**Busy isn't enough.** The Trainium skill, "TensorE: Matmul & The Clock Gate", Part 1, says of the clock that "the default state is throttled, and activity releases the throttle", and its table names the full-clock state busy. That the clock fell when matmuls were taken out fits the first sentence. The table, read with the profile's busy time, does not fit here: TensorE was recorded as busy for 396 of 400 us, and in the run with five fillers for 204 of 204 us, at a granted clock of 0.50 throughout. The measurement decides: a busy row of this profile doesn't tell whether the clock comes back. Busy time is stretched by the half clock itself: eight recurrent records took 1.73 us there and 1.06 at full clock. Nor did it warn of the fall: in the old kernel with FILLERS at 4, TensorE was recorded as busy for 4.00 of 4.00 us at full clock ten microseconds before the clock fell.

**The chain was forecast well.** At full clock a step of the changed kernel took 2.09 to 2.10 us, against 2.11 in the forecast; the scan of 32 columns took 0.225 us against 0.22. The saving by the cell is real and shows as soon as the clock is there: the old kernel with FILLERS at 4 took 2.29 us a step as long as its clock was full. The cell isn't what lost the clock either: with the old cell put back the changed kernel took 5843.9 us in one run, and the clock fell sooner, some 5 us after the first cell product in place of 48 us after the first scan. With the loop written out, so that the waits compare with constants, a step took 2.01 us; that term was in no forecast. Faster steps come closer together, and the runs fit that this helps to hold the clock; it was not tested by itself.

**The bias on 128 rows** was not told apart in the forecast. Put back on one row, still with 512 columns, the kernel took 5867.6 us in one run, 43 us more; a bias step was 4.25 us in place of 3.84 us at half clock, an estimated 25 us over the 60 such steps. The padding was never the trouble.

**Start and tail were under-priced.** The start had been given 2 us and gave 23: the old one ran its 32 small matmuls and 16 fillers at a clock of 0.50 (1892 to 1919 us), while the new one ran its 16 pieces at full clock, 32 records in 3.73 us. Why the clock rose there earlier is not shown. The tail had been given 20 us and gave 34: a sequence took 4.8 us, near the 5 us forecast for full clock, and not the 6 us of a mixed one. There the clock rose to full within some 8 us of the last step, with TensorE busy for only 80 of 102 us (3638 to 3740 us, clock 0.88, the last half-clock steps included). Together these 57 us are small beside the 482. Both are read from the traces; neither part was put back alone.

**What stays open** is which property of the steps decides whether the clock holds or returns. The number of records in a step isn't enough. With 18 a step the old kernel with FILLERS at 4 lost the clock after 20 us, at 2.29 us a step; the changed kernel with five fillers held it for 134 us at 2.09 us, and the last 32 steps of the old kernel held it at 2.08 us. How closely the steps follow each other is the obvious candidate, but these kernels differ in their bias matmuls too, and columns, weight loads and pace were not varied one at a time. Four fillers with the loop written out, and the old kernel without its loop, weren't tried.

********

== Action item ==
Using the listing above, state the number of lines that hold "enough", with no other text.

== Exercise solution ==
2